I know that is a controversial thing to hear for many people, but let’s explore the idea a little more. We have been led to believe that love is altruistic and to expect something back when you care about another is somehow unworthy or even unhealthy. This is based on the view that being selfless and expecting nothing in return is the ideal state to be in.

An understanding of human behaviour makes it clear that such a state is not truly achievable and indeed when I am working with people who strive to be selfless, they are invariably consumed with guilt and stress when they keep giving in relationships but not getting back. They think the fault lies with them, that they are somehow less than others because they are unhappy with that imbalance.

We all need to feel safe and secure, to have love and acceptance, to grow and learn, to be free to become our best selves and to achieve and be valued. The purpose of behaviour is very much about getting these needs satisfied and we can measure our success in doing so by how deeply satisfied we are in our life.

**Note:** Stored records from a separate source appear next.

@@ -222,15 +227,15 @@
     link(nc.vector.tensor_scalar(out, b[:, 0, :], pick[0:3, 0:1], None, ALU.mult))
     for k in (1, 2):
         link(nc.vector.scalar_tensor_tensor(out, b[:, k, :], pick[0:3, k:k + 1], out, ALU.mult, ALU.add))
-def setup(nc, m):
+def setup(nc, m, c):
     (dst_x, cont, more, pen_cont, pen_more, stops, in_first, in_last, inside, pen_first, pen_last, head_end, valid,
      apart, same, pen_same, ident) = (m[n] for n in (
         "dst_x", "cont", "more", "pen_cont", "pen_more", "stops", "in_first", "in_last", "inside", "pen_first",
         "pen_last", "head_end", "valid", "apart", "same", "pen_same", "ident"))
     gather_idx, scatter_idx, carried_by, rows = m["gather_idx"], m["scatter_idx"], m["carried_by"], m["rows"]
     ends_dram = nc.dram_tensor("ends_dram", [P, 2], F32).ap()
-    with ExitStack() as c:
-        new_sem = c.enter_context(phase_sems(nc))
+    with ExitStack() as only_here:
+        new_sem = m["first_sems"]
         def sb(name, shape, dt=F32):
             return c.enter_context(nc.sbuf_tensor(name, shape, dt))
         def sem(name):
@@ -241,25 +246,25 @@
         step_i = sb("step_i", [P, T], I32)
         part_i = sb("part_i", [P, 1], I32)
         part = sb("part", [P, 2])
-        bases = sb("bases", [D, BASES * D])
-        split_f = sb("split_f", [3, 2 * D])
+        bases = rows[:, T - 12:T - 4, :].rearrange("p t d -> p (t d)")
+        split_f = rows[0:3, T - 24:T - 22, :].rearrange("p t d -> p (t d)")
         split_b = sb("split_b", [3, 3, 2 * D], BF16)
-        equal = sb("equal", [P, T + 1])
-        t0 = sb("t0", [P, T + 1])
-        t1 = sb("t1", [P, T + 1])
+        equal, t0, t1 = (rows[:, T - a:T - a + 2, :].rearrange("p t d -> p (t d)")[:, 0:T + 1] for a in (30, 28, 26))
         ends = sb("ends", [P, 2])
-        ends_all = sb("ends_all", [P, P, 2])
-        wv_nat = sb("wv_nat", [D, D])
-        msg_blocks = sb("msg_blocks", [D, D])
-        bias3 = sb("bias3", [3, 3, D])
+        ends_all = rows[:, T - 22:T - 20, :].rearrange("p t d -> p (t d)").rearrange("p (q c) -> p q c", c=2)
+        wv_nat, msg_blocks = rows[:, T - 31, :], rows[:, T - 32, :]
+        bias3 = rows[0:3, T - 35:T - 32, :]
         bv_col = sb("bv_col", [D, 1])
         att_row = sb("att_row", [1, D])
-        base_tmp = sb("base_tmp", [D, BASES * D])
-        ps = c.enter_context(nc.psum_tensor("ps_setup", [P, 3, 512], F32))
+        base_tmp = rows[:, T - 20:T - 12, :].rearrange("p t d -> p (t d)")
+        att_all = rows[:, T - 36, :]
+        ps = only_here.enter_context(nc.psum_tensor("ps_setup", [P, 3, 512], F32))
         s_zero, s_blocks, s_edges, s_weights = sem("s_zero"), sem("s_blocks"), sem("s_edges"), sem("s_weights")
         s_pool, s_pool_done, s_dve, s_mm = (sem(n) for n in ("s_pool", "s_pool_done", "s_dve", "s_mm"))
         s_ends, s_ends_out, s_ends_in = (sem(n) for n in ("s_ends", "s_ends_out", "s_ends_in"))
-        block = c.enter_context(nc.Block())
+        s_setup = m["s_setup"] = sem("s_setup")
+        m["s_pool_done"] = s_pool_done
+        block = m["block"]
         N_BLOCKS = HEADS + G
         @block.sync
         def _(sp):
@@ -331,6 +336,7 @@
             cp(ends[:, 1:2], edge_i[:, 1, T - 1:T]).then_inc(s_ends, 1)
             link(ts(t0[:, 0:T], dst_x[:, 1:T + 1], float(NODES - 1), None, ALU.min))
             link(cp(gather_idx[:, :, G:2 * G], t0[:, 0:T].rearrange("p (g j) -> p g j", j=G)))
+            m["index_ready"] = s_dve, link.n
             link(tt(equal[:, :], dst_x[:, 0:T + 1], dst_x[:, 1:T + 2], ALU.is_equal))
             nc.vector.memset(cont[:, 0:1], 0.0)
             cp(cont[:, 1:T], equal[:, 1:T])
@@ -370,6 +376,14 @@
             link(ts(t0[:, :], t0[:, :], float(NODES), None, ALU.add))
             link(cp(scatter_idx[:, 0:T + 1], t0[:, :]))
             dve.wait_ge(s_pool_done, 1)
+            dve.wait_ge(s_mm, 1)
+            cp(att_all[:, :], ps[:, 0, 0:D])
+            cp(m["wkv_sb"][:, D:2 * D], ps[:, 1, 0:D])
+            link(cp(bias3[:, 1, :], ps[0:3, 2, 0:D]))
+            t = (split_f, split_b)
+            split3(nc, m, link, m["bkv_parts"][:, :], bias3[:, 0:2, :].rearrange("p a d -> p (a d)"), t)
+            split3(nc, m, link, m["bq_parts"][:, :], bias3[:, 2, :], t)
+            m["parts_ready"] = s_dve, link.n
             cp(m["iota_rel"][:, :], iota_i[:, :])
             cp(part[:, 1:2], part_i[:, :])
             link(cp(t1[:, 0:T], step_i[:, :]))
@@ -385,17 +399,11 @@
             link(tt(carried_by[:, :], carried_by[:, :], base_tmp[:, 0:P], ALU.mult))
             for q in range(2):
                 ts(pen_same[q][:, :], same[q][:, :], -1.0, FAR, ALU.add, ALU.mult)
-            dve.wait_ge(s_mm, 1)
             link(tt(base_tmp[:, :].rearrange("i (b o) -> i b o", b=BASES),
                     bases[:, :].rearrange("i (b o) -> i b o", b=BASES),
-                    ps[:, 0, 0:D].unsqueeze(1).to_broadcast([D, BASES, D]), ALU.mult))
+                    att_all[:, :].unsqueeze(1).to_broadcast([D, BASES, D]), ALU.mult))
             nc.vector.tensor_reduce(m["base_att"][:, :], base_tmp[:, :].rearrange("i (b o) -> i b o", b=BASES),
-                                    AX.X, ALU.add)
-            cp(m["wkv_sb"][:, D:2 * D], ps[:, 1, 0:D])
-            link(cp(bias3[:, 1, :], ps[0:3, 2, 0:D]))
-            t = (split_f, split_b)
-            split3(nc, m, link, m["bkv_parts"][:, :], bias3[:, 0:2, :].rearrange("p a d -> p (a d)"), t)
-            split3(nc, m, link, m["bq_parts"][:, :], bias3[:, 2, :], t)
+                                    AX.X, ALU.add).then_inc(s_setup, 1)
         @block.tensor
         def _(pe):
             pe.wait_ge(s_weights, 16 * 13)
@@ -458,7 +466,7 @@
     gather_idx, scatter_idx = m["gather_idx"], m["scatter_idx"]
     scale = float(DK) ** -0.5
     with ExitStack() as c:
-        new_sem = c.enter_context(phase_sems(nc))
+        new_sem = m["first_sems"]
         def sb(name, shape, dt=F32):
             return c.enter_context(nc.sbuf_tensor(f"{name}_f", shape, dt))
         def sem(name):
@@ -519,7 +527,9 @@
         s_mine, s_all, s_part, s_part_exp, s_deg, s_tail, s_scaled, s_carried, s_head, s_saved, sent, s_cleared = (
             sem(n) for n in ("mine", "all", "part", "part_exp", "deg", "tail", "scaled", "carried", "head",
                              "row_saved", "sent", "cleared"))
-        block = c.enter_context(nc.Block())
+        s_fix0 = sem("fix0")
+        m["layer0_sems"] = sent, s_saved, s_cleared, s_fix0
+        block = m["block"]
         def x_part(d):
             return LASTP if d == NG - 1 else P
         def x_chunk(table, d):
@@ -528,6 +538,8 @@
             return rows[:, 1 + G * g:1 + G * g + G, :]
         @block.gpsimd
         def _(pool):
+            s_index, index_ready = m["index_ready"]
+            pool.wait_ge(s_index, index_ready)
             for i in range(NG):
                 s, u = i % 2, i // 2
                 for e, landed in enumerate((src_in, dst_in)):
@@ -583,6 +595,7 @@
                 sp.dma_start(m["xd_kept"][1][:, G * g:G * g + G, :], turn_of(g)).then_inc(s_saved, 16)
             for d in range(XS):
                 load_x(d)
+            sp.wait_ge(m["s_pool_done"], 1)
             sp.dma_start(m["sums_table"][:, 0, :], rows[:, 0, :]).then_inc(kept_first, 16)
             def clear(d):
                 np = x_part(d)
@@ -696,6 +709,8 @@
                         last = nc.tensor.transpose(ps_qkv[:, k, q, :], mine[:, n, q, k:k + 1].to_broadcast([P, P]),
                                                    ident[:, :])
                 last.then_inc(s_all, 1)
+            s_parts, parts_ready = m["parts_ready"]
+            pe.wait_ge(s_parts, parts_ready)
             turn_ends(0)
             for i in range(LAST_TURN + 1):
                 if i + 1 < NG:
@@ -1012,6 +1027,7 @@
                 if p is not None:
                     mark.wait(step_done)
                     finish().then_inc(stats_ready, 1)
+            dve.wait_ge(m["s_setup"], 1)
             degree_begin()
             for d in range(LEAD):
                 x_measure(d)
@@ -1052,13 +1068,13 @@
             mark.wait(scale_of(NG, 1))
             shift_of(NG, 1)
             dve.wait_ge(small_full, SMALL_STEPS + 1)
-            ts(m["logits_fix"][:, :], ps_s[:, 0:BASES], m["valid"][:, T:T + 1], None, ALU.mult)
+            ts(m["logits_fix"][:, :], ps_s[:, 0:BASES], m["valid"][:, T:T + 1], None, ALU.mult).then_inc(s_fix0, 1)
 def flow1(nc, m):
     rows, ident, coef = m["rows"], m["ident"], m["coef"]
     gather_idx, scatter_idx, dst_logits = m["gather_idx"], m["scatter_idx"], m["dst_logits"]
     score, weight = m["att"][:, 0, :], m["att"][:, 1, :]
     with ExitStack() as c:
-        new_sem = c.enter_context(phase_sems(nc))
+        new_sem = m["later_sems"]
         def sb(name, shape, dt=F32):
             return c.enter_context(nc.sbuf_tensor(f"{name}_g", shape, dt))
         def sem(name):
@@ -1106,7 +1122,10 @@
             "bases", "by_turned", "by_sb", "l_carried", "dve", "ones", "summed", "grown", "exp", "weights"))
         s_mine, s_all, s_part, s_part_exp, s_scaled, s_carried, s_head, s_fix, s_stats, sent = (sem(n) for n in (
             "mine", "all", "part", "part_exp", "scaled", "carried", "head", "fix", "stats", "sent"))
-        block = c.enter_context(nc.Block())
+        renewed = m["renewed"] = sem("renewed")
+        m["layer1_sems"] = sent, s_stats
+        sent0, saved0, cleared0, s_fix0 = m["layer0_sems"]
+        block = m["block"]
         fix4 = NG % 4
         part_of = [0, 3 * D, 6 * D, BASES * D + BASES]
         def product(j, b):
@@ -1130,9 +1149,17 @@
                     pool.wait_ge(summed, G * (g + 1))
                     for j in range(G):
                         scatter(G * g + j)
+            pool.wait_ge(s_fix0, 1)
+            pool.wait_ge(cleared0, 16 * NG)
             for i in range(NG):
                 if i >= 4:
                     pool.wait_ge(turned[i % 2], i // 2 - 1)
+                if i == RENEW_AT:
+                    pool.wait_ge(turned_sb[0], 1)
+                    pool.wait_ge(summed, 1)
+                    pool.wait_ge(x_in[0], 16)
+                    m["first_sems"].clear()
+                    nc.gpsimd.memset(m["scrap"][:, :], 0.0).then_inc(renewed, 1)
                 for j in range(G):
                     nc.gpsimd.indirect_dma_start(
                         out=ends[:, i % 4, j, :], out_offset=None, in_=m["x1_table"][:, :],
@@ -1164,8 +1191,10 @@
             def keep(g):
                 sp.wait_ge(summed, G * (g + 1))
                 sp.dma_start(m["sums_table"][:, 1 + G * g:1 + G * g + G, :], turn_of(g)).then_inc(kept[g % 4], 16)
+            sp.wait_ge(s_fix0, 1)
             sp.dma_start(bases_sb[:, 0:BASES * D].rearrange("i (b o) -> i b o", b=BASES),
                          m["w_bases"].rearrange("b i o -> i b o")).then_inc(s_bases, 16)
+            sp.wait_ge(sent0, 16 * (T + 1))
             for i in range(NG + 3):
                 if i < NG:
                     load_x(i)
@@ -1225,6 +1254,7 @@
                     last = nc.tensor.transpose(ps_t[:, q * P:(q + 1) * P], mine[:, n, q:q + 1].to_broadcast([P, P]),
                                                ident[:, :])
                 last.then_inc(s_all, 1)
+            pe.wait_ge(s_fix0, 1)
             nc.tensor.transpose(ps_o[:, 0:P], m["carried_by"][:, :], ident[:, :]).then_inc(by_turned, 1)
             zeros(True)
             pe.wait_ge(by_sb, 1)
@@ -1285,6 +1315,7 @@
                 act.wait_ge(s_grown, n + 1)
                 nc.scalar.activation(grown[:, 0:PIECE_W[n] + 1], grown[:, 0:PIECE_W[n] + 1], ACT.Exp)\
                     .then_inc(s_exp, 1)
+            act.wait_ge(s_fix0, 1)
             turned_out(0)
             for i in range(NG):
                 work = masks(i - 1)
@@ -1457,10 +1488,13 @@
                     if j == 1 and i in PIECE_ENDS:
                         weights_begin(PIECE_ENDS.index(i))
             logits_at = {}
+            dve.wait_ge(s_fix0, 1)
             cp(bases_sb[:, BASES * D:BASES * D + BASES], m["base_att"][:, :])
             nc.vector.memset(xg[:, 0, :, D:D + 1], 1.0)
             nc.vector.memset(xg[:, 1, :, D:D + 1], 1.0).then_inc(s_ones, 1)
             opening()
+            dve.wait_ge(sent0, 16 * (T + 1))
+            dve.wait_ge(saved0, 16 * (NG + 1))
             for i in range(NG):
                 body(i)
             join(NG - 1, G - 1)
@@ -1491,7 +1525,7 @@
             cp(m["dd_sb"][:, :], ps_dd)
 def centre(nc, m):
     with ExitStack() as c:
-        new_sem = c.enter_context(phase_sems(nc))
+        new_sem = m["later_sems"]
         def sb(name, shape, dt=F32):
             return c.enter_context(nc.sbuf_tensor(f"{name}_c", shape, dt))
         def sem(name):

It is only through our relationships and interactions with others that we are able to meet our needs. If relationships are healthy, they will not be one sided, they will be needs satisfying for each of the individuals concerned. Very few people will stay forever in a relationship where they are constantly giving to the other and getting nothing back. Those who persevere for too long will often experience deep unhappiness, stress, anger and even physical illness if their needs continue to be unmet.

The transactional nature of healthy relationships doesn’t mean there is a strict accounting of who did what for whom- with the ledger needing to be balanced at the end of each month. There will be times, even extended times like periods of illness, when we will support the other even though they are not capable of giving much back. The relationship can remain healthy because of the deposits each put in prior to the difficult times and also the belief that needs will be met in the future. 

You can easily tell when you have healthy transactional relationships. You will be able to enjoy life- safe in the knowledge that those close to you have your back and will help you meet your needs when you most need them to.